### What is expected
Only one stretch of the data below is needed. Output the lines from the one with "L0_tok_W2_b: float32 [128]" up to and including the one with "L0_ffn_wg_group: float32 [128, 4]", exactly as they stand.

[Start of section]

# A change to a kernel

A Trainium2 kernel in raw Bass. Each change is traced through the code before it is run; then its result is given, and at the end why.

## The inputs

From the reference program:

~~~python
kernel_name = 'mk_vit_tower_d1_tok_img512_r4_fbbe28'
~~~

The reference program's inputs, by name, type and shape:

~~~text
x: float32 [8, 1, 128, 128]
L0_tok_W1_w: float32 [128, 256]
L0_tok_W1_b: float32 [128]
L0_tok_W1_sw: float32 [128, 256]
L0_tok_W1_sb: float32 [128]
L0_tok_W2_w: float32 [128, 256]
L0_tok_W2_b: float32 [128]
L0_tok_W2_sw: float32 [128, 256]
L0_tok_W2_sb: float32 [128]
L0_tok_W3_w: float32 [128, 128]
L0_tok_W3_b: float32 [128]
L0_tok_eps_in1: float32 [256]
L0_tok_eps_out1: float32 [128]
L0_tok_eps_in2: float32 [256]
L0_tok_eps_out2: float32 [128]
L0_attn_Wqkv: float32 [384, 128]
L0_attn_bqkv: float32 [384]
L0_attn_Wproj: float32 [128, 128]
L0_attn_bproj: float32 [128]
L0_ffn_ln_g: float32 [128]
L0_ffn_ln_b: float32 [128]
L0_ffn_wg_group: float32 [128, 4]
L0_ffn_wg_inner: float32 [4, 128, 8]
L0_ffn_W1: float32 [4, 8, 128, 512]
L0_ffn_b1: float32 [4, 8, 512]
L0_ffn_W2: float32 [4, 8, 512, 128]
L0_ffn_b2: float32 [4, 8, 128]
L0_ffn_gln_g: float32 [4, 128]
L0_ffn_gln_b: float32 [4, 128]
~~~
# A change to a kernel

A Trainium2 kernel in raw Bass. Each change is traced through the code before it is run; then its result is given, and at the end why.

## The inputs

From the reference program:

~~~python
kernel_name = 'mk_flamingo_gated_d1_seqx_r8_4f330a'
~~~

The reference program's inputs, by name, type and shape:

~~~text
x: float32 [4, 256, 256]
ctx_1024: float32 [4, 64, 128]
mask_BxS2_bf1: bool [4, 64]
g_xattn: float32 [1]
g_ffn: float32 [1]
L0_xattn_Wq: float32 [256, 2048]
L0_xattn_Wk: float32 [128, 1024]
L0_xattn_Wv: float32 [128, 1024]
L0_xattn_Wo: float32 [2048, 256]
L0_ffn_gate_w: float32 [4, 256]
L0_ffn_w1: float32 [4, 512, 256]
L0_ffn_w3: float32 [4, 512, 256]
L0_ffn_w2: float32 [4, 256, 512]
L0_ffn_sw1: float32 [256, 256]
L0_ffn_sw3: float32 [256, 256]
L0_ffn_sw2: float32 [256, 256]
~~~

[End of section]

### Response area
L0_tok_W2_b: float32 [128]
L0_tok_W2_sw: float32 [128, 256]
L0_tok_W2_sb: float32 [128]
L0_tok_W3_w: float32 [128, 128]
L0_tok_W3_b: float32 [128]
L0_tok_eps_in1: float32 [256]
L0_tok_eps_out1: float32 [128]
L0_tok_eps_in2: float32 [256]
L0_tok_eps_out2: float32 [128]
L0_attn_Wqkv: float32 [384, 128]
L0_attn_bqkv: float32 [384]
L0_attn_Wproj: float32 [128, 128]
L0_attn_bproj: float32 [128]
L0_ffn_ln_g: float32 [128]
L0_ffn_ln_b: float32 [128]
L0_ffn_wg_group: float32 [128, 4]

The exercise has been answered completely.